How Rainbows Work
A rainbow is not an object hanging at a fixed spot in the sky. It is a direction. Sunlight enters each spherical raindrop, bends, reflects off the back, and bends again on the way out, concentrating light into a cone about 42 degrees wide. That cone is centered on the antisolar point: the spot directly opposite the sun, which is the direction of your own head’s shadow.
So three things set the bow: you (the tip of the cone), the sun (which aims the cone), and the rain (the screen it lands on). Each panel below moves just one of them.
Move the sun
The sun's height sets how much of the bow clears the horizon.
The top of the bow sits about 34 degrees up. Raise the sun and the bow sinks; lower it and the bow grows toward a half-circle.
Side view: the bow moves with you
Sunlight comes in from the left. Slide yourself and watch your bow follow.
Sunlight arrives from the left in parallel rays. Your bow always sits 42 degrees from the direction opposite the sun, so when you slide left or right it slides right along with you, rebuilt from whatever drops line up. The other viewer has a separate bow from different drops, and it does not move when you do. Nobody shares a rainbow.
Move yourself
Turn your head or walk forward. The bow is locked to a direction, not a spot.
from above
The bow is pinned to the direction opposite the sun. Turn your head and it slides; the person beside you sees a slightly different bow.
Move the rain
Color appears only where the 42 degree cone meets real drops.
Rain sits in front of the antisolar point, so the cone lights up real drops and you see the arc. Slide it away and the colors vanish.
Why the double bow sits farther out
A side view of the light path inside a single raindrop.
The main bow's light reflects once inside each drop and leaves near 42 degrees from the point opposite the sun. The double reflects twice, which sends it out near 51 degrees and flips the color order. That extra bounce also loses light, so the double looks fainter and sits higher, just outside the first bow.
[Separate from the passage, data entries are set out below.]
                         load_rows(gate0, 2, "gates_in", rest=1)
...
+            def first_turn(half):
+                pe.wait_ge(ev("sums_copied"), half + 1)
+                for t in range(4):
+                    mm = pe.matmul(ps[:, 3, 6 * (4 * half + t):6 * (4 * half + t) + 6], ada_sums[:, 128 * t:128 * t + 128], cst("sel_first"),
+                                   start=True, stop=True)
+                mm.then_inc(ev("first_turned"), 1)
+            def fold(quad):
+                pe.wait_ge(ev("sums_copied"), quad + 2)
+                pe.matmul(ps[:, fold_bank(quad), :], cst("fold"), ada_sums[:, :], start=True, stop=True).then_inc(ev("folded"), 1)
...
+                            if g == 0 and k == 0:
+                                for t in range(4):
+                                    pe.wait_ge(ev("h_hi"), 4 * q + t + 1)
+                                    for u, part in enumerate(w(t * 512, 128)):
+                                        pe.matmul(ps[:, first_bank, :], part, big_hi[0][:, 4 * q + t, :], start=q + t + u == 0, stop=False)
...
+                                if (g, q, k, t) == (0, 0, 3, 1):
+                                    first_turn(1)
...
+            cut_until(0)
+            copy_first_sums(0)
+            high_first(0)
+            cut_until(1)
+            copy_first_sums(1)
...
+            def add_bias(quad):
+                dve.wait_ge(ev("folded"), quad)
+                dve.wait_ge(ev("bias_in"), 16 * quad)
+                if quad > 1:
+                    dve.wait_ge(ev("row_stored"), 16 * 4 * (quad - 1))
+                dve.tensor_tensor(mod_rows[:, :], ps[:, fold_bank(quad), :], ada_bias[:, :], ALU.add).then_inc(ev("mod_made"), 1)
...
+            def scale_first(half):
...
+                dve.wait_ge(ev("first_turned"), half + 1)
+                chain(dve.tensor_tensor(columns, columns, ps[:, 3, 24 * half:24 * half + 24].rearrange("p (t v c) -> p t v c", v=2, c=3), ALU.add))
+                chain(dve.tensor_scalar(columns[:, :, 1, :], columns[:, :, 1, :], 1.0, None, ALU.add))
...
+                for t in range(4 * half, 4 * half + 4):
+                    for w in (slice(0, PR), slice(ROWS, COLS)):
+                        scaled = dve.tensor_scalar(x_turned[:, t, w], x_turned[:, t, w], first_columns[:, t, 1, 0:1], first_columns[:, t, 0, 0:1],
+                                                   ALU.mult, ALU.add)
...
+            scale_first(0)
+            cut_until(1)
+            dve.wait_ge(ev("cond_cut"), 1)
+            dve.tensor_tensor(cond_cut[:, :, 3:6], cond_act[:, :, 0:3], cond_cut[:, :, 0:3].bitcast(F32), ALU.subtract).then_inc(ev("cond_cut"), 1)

Why 42 degrees, and where the colors come from
Real refracted rays piling up at the maximum angle, and splitting by color.
At b = 0.86 the red ray leaves near 42.4 degrees and the violet ray near 40.6 degrees. Water bends violet a little more than red, so every color has its own angle and its own pile-up: red maxes out near 42 degrees, violet near 40. The bow is just that thin band of maximum angles, red on the outside and violet on the inside. The colors come straight out of the angle.
A few things to notice. The sun’s height controls how much of the bow clears the horizon: a full half-circle at sunrise or sunset, and nothing once the sun climbs past 42 degrees, which is why rainbows favor mornings and evenings (from a plane you can see the whole circle). Because the sun is so far away its rays arrive parallel, so walking does not change its direction; the bow simply travels with you and you can never reach its end. And the colors only appear where that 42-degree cone meets actual raindrops, so you need sun behind you and rain ahead, lined up just so.
The fainter secondary bow comes from light that reflects twice inside each drop. It sits about 51 degrees out with its colors reversed, and the sky between the two bows is noticeably darker (Alexander’s band).
Why these exact angles?
Every ray that enters a drop gets turned by some total amount, and that amount depends on where on the drop it struck. As you scan across the drop, the turning angle drops to a minimum and then climbs again. Near that minimum a whole band of rays leaves in almost the same direction, so the light piles up there, like a caustic on the bottom of a pool. That pile-up is the bright bow, and for water it lands near 42 degrees from the point opposite the sun. The exact value is set by water’s refractive index (about 1.33), and because that index is slightly different for each color (red bends least, violet most), the bow spreads into a band about two degrees wide with red on the outside.
Light actually leaves the drop at every angle, but it is only bright where the turning angle is stationary. One internal reflection gives that pile-up near 42 degrees; two reflections give another near 51 degrees, with the colors reversed. Nothing concentrates between them, which is why Alexander’s band looks dark. Higher-order bows do exist, but they are far too faint to see and sit on the sunward side of the sky.
Why is the double only sometimes there?
The secondary is almost always present, just dim. Only a fraction of the light reflects at each internal bounce, and the secondary bounces twice, so it carries much less energy, spread over a larger ring. To stand out against the background sky it needs bright, direct sun and dense, large raindrops, which is why a heavy shower with a low sun shows the best doubles while a light mist rarely shows one at all.